DAY 07 · SERVING CAPSTONE

Ship the local model like other people can use it.

The Week 2 capstone is a real serving shape: model server, concurrent requests, benchmark numbers, and a graph that explains what your DGX Spark can handle.

Core idea

The goal is not another chat demo. The goal is a service you can reason about: Qwen3 7B behind vLLM, load tests, aggregate throughput, latency under concurrency, and a clean explanation of the limits.

Why it matters

This is the moment the box becomes infrastructure. You stop saying “I can run a model” and start saying “I can serve users.”

The picture

The shape to keep in your head for Capstone — Serve a Real Model.

The acceptance test

By the end of the capstone, you want three artifacts: a running local endpoint, a small benchmark log, and a short interpretation of what the numbers mean.

The endpoint proves the model serves. The benchmark proves it survives concurrency. The interpretation proves you understand the system instead of just running commands.

What to deploy

Use Qwen3 7B because it is small enough to serve comfortably and real enough to expose serving behavior. The model choice is less important than the service envelope: prompt size, output length, concurrency, time-to-first-token, throughput, and failure mode.

You can swap the model later. The serving discipline stays.

What “done” feels like

You should be able to say: at this concurrency and output length, my DGX Spark feels safe; above this point, latency climbs or memory pressure appears. That sentence is more valuable than a single hero screenshot.

The capstone story

You are building the smallest honest version of production serving: a model behind an API, multiple users hitting it at once, measurements that separate server capacity from user experience, and a written service envelope.

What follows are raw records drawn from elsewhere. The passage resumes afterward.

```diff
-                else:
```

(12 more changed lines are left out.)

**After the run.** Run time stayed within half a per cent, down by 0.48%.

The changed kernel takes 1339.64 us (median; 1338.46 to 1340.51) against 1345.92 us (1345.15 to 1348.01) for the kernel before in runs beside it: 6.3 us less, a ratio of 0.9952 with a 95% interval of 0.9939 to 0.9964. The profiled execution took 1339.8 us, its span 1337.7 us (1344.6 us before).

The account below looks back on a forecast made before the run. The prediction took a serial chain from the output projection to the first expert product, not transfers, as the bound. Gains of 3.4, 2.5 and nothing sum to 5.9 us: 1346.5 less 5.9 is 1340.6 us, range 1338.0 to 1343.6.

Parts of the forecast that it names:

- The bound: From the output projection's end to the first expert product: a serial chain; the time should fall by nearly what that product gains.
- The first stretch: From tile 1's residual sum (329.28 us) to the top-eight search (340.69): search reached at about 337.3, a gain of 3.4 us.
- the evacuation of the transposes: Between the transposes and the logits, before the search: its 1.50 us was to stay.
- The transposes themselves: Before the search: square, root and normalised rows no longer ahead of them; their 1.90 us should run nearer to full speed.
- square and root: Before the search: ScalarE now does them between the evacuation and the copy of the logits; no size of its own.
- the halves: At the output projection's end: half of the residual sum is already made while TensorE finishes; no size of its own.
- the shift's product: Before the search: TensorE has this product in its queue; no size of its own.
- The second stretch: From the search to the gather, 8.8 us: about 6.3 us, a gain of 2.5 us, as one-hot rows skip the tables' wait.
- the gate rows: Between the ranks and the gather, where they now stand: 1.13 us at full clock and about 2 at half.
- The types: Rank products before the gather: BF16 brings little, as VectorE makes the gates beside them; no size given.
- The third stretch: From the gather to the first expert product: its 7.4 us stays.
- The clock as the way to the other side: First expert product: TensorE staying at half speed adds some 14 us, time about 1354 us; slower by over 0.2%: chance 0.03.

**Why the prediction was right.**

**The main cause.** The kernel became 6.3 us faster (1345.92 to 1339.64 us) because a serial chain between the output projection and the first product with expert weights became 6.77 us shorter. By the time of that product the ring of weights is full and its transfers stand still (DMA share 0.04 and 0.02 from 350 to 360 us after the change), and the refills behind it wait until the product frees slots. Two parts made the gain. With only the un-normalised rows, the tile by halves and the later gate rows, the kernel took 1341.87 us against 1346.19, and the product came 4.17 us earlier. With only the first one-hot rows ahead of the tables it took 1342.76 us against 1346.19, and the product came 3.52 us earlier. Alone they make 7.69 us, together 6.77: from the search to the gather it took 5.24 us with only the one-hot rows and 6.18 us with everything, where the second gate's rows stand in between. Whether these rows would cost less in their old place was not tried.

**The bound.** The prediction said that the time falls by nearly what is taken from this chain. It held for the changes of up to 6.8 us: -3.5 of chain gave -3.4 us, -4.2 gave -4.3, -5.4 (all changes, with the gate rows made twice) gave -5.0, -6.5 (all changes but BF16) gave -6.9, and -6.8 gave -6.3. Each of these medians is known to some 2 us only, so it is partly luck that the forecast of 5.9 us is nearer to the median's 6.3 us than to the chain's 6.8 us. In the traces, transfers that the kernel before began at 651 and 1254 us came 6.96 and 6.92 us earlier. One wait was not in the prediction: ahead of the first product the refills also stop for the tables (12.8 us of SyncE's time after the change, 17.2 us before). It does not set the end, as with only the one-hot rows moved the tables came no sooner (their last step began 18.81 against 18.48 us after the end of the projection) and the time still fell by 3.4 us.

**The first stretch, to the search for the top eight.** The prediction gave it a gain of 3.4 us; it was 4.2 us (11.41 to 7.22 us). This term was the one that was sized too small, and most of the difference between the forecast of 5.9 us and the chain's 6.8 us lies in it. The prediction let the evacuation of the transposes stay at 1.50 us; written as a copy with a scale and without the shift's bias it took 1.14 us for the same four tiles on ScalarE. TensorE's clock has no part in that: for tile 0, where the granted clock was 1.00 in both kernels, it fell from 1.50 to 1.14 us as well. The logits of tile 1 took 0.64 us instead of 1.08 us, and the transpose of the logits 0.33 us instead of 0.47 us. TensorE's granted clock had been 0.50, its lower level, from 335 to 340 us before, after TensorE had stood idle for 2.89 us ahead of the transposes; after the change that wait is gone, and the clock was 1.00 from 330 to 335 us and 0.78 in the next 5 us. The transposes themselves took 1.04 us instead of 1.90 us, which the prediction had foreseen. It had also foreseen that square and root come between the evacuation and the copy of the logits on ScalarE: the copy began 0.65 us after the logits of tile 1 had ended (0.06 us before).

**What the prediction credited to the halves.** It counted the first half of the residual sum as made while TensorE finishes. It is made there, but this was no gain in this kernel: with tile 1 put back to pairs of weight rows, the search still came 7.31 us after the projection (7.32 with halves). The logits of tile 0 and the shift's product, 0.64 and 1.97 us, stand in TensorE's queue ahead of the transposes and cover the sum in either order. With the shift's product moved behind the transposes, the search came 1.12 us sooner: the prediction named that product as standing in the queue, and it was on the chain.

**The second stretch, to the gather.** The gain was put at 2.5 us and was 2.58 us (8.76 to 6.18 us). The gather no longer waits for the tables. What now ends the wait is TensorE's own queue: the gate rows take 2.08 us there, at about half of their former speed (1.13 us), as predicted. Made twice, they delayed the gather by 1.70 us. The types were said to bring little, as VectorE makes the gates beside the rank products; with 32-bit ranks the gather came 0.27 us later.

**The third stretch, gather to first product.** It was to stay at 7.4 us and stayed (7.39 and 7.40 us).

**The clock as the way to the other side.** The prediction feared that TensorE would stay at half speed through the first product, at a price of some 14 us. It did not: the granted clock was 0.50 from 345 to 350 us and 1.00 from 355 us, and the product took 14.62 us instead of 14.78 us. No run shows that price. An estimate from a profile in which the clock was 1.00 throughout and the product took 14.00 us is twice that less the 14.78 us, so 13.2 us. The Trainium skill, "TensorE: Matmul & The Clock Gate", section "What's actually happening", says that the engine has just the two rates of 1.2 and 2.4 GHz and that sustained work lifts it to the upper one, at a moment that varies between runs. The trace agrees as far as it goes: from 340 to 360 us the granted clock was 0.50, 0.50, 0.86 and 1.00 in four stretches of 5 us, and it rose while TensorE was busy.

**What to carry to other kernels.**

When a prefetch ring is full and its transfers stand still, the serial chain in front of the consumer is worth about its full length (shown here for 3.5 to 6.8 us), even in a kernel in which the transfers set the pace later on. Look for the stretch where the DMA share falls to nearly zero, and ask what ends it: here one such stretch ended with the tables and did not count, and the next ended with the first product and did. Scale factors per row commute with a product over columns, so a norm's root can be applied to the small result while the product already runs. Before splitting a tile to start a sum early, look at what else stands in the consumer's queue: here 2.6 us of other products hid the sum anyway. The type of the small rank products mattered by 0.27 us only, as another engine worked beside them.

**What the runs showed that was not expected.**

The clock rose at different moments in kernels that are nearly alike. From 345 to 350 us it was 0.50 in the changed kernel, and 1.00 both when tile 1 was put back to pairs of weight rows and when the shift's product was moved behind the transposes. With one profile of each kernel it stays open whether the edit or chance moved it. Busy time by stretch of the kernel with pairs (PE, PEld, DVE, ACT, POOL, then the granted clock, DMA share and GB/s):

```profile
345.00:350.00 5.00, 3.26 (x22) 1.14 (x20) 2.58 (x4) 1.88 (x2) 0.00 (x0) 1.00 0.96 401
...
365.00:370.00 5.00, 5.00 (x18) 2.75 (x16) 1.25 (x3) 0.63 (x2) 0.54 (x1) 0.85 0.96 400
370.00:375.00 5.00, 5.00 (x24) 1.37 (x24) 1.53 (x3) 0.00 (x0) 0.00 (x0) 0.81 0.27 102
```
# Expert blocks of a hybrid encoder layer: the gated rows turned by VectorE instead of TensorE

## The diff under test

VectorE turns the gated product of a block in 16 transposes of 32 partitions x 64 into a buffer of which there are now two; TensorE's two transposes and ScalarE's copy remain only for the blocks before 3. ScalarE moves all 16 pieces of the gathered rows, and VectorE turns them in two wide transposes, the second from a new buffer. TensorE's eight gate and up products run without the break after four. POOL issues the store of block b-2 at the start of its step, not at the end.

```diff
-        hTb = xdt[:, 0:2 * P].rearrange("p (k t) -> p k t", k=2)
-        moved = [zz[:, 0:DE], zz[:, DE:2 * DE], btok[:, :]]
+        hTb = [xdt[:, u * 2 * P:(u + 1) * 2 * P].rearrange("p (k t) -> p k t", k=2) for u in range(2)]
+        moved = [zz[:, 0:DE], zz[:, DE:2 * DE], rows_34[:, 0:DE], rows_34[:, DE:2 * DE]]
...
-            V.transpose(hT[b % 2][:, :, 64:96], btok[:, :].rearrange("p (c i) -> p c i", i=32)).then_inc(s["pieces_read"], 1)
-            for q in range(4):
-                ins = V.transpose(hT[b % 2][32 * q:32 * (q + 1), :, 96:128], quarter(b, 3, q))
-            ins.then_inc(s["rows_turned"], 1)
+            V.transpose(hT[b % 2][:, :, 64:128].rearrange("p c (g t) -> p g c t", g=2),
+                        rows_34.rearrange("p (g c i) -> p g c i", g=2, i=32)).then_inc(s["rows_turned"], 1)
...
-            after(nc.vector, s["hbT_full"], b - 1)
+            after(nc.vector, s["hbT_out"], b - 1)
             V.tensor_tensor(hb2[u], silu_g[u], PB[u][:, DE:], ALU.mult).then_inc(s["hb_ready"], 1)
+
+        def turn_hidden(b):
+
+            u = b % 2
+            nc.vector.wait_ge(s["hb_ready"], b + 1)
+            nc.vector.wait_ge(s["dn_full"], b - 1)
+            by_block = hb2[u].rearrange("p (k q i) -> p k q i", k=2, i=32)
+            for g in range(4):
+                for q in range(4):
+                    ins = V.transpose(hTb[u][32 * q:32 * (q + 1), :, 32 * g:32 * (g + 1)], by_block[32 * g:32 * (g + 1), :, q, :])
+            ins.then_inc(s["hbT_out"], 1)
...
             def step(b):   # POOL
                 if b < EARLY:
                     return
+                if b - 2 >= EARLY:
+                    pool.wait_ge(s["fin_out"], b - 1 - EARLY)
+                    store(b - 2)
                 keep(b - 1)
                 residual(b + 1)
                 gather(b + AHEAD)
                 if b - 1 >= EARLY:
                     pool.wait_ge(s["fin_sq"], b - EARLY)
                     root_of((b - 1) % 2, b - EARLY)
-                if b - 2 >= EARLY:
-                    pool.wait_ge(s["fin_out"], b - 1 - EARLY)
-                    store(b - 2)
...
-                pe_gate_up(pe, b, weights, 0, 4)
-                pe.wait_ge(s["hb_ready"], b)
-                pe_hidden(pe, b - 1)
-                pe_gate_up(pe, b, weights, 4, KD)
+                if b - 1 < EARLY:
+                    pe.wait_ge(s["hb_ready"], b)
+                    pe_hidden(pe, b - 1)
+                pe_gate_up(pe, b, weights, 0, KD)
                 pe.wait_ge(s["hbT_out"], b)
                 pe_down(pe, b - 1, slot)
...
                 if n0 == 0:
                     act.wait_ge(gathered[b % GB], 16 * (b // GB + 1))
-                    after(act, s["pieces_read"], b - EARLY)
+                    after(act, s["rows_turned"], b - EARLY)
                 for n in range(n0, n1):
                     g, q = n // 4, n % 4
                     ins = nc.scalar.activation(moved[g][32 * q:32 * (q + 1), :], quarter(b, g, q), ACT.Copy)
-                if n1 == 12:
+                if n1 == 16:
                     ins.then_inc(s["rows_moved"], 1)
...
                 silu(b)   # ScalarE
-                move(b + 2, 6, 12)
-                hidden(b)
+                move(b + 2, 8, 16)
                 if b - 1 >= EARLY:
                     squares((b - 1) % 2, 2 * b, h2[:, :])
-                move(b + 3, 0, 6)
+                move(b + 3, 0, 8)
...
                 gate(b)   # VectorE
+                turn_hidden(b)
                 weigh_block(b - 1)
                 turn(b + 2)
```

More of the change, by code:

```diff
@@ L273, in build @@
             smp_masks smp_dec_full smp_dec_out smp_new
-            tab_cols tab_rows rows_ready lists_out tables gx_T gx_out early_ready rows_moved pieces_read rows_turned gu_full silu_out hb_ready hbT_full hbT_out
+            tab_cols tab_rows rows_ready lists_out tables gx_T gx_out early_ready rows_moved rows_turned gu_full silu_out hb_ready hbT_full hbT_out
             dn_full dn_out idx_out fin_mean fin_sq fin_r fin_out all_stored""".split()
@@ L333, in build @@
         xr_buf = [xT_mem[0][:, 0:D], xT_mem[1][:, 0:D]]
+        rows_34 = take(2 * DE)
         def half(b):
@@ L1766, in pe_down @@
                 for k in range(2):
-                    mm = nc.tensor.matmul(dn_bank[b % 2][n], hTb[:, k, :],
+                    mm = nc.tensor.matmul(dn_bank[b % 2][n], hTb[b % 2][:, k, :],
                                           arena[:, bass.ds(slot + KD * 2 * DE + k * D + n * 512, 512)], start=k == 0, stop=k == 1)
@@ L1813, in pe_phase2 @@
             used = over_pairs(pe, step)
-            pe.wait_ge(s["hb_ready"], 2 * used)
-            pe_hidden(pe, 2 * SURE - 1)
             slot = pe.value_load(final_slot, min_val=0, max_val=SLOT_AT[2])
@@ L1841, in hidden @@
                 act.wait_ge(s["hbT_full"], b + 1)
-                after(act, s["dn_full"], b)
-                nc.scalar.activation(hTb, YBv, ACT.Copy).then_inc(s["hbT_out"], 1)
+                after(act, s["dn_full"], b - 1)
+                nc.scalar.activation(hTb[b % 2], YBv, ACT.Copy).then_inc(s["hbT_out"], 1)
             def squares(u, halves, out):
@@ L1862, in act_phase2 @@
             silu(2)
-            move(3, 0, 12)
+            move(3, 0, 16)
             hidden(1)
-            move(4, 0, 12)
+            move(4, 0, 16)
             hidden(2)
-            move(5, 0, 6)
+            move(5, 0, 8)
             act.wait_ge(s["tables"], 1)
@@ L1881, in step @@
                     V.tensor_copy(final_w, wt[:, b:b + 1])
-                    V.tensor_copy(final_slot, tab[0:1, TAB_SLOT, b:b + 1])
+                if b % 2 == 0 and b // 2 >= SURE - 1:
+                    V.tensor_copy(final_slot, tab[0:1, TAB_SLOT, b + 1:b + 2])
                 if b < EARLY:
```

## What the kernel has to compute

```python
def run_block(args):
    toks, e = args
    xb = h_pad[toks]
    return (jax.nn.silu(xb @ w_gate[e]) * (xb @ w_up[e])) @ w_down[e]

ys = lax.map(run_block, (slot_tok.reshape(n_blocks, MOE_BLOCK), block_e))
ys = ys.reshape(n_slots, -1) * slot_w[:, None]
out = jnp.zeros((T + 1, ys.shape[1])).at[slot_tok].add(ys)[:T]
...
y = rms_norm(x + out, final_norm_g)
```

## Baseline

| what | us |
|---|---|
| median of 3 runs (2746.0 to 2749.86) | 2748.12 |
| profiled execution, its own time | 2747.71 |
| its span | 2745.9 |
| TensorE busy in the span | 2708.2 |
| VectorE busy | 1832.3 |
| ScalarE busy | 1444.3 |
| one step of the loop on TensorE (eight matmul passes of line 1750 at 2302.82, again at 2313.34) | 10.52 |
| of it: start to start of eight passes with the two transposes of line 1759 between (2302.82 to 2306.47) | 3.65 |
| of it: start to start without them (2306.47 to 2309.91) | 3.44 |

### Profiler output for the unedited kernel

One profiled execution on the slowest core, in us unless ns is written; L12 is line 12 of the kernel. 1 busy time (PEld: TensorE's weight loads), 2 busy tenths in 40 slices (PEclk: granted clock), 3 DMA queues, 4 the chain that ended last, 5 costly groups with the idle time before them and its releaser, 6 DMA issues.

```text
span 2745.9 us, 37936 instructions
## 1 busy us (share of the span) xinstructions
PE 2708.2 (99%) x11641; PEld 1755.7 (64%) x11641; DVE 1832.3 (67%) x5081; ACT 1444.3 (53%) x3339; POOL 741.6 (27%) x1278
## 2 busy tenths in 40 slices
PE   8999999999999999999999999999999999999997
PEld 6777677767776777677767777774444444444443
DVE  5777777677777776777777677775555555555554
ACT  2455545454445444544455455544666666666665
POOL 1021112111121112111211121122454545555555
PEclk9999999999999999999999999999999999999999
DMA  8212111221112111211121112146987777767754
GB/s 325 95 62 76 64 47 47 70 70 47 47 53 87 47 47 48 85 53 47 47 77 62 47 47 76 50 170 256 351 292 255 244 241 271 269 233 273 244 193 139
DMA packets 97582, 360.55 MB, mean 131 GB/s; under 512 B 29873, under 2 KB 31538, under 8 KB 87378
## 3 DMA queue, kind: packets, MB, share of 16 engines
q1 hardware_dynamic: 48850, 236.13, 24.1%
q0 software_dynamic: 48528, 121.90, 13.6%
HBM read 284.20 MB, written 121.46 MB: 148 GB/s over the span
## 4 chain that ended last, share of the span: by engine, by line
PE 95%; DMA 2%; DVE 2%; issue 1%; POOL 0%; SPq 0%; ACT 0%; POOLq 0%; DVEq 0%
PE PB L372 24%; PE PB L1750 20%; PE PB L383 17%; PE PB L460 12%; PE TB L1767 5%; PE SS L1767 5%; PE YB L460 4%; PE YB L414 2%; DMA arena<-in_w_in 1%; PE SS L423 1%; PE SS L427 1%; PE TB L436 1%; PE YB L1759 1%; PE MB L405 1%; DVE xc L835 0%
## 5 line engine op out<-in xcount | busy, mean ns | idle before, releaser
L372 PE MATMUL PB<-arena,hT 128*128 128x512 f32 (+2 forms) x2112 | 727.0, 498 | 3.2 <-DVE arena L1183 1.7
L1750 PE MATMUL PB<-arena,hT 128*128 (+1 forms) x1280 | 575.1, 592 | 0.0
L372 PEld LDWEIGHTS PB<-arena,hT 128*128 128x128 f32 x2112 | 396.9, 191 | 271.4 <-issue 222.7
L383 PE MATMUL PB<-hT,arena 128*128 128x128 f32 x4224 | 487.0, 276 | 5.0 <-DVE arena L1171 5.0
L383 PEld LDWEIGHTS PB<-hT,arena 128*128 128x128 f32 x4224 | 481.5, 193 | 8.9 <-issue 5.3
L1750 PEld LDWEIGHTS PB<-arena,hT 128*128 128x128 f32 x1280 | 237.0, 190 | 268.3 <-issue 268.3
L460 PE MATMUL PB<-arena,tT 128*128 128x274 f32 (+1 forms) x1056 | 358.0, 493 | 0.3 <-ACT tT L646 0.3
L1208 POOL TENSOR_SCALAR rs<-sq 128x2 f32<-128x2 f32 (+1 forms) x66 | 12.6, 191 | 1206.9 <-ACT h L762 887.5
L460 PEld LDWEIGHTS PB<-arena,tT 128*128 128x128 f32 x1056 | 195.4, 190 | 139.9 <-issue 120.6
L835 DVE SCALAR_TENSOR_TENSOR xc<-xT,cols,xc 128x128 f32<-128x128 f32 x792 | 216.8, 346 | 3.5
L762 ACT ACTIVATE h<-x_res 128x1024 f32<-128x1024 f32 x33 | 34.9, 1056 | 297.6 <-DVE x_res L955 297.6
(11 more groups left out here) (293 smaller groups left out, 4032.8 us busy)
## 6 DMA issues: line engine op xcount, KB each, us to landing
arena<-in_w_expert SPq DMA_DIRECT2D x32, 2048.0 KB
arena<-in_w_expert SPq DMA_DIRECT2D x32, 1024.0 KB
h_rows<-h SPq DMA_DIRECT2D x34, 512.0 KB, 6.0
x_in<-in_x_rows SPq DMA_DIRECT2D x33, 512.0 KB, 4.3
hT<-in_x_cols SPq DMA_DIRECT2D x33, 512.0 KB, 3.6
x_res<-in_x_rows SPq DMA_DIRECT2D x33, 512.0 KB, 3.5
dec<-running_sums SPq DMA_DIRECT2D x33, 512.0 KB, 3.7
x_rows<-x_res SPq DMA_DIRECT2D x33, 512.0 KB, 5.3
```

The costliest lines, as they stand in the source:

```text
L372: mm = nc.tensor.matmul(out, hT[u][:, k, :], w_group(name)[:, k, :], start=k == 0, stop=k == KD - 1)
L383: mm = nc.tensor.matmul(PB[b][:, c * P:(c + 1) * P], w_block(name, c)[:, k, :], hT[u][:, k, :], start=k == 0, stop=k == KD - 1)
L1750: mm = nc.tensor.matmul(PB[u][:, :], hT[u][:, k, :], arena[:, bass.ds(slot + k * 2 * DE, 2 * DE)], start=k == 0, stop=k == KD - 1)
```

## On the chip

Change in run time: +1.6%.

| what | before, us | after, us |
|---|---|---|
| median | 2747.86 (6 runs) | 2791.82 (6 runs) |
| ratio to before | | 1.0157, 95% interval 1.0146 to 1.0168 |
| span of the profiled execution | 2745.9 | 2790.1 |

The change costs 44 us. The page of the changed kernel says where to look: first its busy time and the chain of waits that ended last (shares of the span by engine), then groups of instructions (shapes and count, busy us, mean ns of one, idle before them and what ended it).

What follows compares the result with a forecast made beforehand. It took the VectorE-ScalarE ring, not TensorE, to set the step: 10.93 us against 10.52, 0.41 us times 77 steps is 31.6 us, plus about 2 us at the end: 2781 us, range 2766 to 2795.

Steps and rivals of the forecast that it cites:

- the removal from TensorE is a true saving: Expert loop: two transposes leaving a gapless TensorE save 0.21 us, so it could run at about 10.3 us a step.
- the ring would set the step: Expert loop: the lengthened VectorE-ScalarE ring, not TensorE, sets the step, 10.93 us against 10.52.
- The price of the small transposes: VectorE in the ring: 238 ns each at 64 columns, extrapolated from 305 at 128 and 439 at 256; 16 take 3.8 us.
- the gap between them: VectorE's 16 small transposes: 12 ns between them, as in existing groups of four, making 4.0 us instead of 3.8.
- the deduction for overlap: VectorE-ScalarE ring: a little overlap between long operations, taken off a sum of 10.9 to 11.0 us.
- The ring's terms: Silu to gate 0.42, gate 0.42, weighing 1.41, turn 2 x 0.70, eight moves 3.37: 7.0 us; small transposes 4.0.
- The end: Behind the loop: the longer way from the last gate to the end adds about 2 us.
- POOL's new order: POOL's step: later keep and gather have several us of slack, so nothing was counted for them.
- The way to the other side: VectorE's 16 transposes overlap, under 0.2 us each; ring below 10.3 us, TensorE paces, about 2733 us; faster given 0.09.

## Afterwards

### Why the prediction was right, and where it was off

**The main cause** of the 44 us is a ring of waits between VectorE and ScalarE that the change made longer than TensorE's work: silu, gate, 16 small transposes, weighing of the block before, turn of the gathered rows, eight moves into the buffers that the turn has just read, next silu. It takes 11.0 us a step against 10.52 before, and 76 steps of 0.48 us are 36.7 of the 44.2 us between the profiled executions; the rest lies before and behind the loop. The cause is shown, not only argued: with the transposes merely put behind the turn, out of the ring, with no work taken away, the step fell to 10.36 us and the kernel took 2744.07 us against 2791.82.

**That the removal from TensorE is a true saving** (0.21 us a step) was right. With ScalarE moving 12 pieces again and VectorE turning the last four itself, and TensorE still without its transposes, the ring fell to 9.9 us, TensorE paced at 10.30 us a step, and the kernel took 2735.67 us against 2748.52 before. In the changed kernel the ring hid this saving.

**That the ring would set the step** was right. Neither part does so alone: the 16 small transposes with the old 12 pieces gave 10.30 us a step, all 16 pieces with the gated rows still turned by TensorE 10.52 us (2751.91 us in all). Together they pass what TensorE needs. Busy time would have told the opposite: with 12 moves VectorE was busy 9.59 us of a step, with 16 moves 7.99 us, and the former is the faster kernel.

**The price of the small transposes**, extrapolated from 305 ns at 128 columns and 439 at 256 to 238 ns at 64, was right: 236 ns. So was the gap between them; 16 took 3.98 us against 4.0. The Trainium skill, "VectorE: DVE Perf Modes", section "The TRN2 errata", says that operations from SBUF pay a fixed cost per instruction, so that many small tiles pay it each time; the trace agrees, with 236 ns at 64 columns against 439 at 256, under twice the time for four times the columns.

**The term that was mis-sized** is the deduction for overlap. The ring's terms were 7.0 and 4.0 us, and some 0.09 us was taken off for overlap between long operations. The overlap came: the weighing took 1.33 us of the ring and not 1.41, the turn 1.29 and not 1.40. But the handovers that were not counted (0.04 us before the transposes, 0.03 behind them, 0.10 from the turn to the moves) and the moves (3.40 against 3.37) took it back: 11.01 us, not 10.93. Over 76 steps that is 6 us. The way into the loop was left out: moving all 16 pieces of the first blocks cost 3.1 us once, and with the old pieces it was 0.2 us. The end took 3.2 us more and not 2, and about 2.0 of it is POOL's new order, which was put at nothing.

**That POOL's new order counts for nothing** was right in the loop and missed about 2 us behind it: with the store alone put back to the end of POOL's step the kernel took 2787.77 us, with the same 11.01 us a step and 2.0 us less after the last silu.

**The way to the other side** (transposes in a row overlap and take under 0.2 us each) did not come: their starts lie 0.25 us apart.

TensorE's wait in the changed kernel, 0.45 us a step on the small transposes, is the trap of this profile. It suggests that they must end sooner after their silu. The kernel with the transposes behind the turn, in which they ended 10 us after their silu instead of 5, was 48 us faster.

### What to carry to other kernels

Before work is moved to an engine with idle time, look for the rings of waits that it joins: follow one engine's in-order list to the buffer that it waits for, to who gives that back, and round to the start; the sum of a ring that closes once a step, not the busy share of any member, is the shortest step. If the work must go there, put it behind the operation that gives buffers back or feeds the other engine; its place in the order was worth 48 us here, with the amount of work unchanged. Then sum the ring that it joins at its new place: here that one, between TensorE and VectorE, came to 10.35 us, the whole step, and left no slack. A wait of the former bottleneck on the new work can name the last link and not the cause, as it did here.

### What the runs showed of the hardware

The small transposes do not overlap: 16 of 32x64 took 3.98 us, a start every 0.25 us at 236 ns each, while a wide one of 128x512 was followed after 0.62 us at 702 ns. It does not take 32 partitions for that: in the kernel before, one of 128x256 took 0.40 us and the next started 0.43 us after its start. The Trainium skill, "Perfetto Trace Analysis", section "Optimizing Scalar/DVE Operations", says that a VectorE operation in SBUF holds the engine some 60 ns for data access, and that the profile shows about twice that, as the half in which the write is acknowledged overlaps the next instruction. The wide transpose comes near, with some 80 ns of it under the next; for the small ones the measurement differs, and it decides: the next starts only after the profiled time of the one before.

The point is not to pretend your desk is a hyperscaler. The point is to understand the same shape at human scale. Queue, scheduler, memory, GPU, metrics, tradeoffs. That is the whole game in miniature.

Run it in passes

Pass 1: one request, just to prove the endpoint and model are alive.
Pass 2: five concurrent requests, to see batching start to matter.
Pass 3: twenty concurrent requests, to expose queueing and tail latency.
Pass 4: one long-context case, to see KV-cache pressure show up.

What to publish to yourself

Finish with a small table and one paragraph: concurrency, aggregate tokens/sec, p50 TTFT, p95 total latency, error count, and what broke first. That artifact is the real deliverable because it turns a pile of commands into operational judgment.

Vocabulary to keep

Endpoint

A local API that accepts chat/completion requests.

Load test

Concurrent traffic that resembles users.

Metrics

TTFT, total latency, tokens/sec, errors.

Envelope

The safe operating range for your hardware.

Hands-on direction

A good capstone result is not “the model answered.” It is “the model served 20 concurrent users with acceptable latency, and here is where it started to bend.”

Capstone checklist

[ ] Start model server
[ ] Send one request
[ ] Send 5 concurrent requests
[ ] Send 20 concurrent requests
[ ] Record TTFT, total latency, output tokens
[ ] Write the service envelope in plain English

A model on your desk is a toy until you can describe its service envelope.